(Saved entries)
--- START ---
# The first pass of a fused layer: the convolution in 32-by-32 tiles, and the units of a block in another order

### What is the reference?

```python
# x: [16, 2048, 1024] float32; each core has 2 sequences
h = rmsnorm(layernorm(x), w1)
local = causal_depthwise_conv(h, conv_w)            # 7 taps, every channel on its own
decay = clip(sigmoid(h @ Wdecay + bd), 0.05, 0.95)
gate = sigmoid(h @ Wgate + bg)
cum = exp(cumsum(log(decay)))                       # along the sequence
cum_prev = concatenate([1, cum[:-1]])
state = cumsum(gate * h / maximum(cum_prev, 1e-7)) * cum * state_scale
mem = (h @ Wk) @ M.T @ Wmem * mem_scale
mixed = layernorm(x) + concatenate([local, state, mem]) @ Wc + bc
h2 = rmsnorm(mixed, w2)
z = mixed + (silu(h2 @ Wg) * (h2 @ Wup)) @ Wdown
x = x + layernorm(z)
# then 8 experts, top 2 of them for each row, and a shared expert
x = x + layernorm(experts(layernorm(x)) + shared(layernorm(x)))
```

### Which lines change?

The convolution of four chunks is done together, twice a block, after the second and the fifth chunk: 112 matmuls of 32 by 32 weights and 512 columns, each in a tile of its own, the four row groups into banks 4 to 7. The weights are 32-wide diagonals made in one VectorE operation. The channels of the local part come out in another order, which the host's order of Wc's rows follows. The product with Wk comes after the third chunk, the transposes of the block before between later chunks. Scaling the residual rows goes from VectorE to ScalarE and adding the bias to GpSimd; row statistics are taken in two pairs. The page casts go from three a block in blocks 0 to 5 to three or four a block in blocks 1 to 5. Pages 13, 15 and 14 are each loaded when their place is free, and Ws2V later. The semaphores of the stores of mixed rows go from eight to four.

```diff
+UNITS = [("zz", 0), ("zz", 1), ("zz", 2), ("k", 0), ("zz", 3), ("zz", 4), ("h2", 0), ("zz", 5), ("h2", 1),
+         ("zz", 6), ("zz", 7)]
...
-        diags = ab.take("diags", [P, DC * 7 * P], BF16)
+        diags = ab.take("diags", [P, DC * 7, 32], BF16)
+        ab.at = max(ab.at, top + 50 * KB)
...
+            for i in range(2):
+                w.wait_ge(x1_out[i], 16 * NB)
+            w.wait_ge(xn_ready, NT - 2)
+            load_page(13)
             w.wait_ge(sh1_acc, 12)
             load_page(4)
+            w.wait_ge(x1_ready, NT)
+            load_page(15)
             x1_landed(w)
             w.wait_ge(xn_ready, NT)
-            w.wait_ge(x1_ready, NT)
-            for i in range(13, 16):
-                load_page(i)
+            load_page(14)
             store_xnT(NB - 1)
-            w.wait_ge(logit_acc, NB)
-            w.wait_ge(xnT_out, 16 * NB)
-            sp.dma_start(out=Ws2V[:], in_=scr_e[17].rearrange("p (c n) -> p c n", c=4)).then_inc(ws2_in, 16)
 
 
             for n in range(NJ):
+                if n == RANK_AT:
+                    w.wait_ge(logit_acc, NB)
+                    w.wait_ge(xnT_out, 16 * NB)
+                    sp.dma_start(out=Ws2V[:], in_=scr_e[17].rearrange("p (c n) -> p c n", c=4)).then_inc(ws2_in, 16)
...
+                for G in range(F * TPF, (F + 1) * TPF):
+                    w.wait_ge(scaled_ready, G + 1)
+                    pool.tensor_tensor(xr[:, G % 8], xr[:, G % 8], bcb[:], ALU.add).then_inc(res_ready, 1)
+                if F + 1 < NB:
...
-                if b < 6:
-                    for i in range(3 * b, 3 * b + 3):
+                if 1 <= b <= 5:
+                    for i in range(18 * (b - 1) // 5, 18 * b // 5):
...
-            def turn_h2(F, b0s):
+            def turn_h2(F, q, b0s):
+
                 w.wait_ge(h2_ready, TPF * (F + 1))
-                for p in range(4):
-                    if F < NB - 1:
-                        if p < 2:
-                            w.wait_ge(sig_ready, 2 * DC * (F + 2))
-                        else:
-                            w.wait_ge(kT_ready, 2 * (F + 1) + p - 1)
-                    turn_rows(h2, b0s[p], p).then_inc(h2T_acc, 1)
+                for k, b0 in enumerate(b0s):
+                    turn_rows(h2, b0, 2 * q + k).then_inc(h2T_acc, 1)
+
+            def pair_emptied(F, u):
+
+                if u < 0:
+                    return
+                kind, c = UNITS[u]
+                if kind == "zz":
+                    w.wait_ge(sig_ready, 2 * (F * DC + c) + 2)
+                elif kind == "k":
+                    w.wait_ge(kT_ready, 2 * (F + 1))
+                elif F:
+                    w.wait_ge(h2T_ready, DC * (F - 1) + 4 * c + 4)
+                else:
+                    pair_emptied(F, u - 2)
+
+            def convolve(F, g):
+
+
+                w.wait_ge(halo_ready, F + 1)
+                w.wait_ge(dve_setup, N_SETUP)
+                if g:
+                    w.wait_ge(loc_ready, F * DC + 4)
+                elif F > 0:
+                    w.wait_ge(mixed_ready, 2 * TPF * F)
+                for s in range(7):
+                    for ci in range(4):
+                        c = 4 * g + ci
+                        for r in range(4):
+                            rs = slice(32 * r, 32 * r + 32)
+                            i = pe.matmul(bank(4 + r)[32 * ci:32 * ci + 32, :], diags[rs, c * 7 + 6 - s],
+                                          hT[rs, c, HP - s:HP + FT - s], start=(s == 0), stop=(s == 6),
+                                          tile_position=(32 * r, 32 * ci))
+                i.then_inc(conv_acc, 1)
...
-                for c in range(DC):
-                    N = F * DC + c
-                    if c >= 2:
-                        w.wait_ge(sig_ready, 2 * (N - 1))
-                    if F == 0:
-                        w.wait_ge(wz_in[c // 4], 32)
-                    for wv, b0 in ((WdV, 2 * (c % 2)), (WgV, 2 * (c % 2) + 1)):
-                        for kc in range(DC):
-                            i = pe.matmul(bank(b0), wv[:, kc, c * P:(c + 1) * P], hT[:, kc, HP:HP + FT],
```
--- END ---
--- START ---
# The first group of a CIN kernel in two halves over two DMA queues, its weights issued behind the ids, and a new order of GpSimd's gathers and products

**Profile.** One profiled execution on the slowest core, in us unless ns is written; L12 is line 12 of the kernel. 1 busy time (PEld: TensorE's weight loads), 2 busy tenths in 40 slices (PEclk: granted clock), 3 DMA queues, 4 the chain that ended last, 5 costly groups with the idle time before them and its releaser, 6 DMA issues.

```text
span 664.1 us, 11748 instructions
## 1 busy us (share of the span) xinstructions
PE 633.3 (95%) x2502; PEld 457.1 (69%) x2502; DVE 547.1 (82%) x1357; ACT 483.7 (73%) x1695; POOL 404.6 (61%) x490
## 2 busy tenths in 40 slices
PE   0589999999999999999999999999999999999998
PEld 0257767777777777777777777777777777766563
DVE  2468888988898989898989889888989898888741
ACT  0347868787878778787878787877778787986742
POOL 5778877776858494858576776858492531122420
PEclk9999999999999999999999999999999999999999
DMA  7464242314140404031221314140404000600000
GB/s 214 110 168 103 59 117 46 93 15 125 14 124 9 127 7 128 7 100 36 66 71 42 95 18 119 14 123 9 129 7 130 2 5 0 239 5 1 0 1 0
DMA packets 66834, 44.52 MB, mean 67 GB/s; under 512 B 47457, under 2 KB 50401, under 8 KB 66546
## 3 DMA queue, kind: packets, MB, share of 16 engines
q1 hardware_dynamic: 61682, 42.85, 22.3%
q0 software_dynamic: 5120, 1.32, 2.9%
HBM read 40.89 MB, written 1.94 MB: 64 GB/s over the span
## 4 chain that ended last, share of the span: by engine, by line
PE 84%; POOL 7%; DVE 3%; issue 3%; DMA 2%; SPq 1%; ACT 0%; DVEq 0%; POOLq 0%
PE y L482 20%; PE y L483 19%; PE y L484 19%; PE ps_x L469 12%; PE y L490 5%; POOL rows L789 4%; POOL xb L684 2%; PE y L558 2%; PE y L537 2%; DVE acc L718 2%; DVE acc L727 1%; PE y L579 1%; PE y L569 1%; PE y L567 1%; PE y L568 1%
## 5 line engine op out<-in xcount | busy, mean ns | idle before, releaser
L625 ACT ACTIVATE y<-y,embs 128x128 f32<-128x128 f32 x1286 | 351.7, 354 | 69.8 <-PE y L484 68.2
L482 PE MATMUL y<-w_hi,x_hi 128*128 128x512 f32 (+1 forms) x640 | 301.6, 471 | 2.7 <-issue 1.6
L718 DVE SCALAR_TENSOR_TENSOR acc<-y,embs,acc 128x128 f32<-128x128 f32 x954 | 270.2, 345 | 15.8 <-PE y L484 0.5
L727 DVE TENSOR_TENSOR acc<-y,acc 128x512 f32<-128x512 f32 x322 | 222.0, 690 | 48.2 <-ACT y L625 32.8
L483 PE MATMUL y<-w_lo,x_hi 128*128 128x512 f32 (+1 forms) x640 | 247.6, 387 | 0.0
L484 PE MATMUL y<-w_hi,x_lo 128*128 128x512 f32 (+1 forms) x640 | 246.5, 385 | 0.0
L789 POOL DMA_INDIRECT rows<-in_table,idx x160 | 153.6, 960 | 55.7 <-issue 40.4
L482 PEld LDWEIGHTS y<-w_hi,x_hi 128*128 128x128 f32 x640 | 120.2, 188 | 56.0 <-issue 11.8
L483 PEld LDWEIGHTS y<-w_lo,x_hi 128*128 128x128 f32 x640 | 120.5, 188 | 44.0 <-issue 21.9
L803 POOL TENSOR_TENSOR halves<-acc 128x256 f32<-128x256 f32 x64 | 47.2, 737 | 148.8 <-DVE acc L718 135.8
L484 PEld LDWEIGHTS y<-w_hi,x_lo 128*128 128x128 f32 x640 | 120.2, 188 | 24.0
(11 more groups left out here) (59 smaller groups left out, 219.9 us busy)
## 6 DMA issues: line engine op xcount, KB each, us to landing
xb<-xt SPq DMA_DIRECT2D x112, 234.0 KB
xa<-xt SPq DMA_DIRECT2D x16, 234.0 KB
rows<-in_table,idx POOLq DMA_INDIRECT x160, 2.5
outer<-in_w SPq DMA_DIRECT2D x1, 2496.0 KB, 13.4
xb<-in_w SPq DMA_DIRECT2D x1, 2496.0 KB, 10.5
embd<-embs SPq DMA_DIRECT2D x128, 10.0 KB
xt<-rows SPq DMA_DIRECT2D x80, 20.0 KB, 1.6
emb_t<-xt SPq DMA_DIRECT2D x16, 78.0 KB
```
--- END ---
- [What is needed]:
Report how many lines in the data above contain "POOLq", without any other words.

- [Solved exercise]:
2